I let him walk ahead. He would not touch me. I was out of his reach. At least, that’s what I told myself. “I understand why you’re so upset. Reading what I wrote, it … When I wrote those things about you, I hadn’t met you,” he said softly. “You were just another nameless, faceless human, so small and apparently harmless that I barely deemed it necessary to look into your background.”

I snorted. “Oh, yes, it’s so much better to make hasty, hurtful judgments about someone you don’t know.”

“I’m sorry. I’m sorry that I didn’t think about you beyond what you could do for me or to me. I’m used to thinking of humans as a means to an end. It’s not an excuse, it’s just the way it is. And I didn’t know you would turn out to be …”

His heavy silence started to grate on my nerves, so I threw up my hands. “What?”

He scrubbed a hand through his dark hair, leaving it wild and tousled. His eyes were eerily black in the dim light, no pupils. “There aren’t words to do you justice.”

“Find some.”

“You shame me, Iris.”

I frowned at him. “Find some different words.”
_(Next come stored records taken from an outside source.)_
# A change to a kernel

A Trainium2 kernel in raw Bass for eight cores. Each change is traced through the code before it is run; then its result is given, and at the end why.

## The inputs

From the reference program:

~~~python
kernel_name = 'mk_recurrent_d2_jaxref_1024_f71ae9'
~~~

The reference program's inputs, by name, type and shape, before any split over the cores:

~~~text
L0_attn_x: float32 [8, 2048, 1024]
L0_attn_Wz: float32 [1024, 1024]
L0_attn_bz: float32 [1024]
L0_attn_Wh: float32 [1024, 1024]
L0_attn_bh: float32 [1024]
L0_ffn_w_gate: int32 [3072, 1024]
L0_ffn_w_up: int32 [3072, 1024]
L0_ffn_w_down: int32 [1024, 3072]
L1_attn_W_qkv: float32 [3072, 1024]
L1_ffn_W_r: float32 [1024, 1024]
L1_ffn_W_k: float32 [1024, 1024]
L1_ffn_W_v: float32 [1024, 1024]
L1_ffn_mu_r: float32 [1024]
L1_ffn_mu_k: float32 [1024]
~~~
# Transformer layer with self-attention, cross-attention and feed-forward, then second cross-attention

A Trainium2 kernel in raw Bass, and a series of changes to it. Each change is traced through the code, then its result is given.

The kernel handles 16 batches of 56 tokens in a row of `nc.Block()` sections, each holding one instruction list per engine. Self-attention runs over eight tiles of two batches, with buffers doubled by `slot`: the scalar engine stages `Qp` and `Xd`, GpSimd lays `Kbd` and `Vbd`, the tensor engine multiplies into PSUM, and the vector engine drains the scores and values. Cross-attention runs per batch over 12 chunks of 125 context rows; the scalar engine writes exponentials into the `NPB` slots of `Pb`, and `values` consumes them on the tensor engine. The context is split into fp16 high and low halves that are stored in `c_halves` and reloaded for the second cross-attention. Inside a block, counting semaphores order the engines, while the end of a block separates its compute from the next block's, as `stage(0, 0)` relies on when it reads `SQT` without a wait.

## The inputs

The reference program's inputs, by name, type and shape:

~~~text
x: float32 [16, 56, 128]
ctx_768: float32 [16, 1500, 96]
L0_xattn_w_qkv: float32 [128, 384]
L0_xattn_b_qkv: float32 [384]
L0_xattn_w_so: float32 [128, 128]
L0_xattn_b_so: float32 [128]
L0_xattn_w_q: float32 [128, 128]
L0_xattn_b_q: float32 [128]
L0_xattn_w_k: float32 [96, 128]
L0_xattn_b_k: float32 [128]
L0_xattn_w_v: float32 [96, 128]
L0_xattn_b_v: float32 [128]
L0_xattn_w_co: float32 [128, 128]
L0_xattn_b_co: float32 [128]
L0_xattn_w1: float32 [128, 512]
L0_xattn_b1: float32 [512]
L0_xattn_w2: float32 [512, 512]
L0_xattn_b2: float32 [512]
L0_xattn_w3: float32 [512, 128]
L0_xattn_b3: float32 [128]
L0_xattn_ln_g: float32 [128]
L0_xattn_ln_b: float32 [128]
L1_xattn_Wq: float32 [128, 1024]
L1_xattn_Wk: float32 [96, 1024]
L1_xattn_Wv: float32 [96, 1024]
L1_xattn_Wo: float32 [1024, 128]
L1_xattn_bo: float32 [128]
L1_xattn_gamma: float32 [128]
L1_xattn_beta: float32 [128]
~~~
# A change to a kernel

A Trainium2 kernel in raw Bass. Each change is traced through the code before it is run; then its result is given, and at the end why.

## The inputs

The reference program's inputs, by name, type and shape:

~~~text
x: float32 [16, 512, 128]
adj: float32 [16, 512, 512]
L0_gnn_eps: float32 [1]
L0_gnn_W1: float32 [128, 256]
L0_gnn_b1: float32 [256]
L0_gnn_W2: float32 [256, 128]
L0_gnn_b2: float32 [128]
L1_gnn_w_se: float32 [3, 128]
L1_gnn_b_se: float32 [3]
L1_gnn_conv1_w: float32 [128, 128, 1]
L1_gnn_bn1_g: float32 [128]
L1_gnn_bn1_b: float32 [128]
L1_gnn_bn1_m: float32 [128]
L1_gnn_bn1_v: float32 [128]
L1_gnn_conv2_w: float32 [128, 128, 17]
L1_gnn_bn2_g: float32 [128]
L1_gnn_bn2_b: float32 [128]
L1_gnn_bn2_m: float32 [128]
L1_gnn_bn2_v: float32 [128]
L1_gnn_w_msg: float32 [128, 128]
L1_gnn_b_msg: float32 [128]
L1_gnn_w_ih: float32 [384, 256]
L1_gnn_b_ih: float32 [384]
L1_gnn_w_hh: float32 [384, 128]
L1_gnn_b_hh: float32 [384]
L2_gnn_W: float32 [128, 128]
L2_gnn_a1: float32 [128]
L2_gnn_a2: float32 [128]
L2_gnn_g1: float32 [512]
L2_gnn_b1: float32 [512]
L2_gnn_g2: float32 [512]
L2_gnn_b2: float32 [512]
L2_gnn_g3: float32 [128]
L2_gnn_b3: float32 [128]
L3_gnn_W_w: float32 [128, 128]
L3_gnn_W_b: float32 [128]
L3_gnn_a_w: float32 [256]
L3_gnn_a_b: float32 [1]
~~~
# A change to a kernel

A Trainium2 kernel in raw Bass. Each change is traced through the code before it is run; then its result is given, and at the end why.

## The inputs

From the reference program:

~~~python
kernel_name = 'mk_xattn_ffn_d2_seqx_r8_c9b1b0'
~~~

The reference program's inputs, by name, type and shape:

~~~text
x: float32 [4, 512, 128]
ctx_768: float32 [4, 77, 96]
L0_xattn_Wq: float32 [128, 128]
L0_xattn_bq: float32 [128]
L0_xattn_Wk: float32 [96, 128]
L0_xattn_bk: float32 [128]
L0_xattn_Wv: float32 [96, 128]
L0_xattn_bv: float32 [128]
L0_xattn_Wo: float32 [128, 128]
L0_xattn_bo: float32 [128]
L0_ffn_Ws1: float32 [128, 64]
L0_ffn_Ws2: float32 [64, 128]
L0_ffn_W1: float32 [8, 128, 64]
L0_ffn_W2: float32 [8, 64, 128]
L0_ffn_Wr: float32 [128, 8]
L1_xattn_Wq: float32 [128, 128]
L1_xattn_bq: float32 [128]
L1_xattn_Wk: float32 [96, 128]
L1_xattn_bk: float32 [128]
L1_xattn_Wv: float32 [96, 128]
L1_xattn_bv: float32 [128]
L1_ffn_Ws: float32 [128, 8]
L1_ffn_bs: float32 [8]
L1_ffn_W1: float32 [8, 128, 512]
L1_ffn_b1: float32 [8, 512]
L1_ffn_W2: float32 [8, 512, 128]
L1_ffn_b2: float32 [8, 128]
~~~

“Do you have any idea how difficult it is to thank you for going out and risking yourself to protect me, to take care of me? Despite the blustering to the contrary, you are generous and gentle. You have devoted your life to taking care of other people, even when it means giving up what you want. Even when it could mean putting yourself at risk. You shame me. And I haven’t felt shame in a millennium.

“The hardest part is that a year ago, a month ago—hell, last week—I wouldn’t have cared. If some little human had volunteered to help me, leaving me free to finish an assignment faster, I wouldn’t have blinked an eye. If she put herself in danger, well, that would be unfortunate, but I would make sure that she knew the risks involved and then let her go on her merry way. I’m objective, logical, focused. That’s how you manage to survive walking this earth for a few thousand years.” He paced over the grass, brushing past flowers, leaving trails of silvery dew on his jeans. “But you, you just creep in and—a few days in your basement and a blissful encounter against your living-room wall, and I become emotionally involved.” He spat the words as if they tasted foul. “You make me weak, Iris. You keep me from being able to do what’s best for me.”

“I’m having a hard time understanding why you’re blaming me for something that isn’t a problem.”

“This is a real problem!” he shouted. “I don’t make commitments. I don’t form attachments. I do not court locals. I do my job, collect my fee, and then move on to the next assignment, wherever it may be. That’s my life, and I love it. When this is done, I will be leaving. Nothing will change that. Not even this bizarre hold you seem to have on me.”

“Well, who asked you for a commitment?” I shot back. “Have I asked you for a promise ring? I didn’t have a commitment to the last man I was with. I ‘courted’ his brains out for years. If you feel any sense of obligation to me because we happened to see each other naked, don’t bother.” I turned on my heel to leave, only to swing back and jab my finger into his chest. “And by the way, I’m sure it’s awfully fulfilling, being able to pack your whole life into a cardboard box and move from one sterile condo to the next. So, once you’re done here, feel free to traipse around the globe doing whatever strikes your fancy, living in the moment like some spontaneous world-traveling sex pirate!”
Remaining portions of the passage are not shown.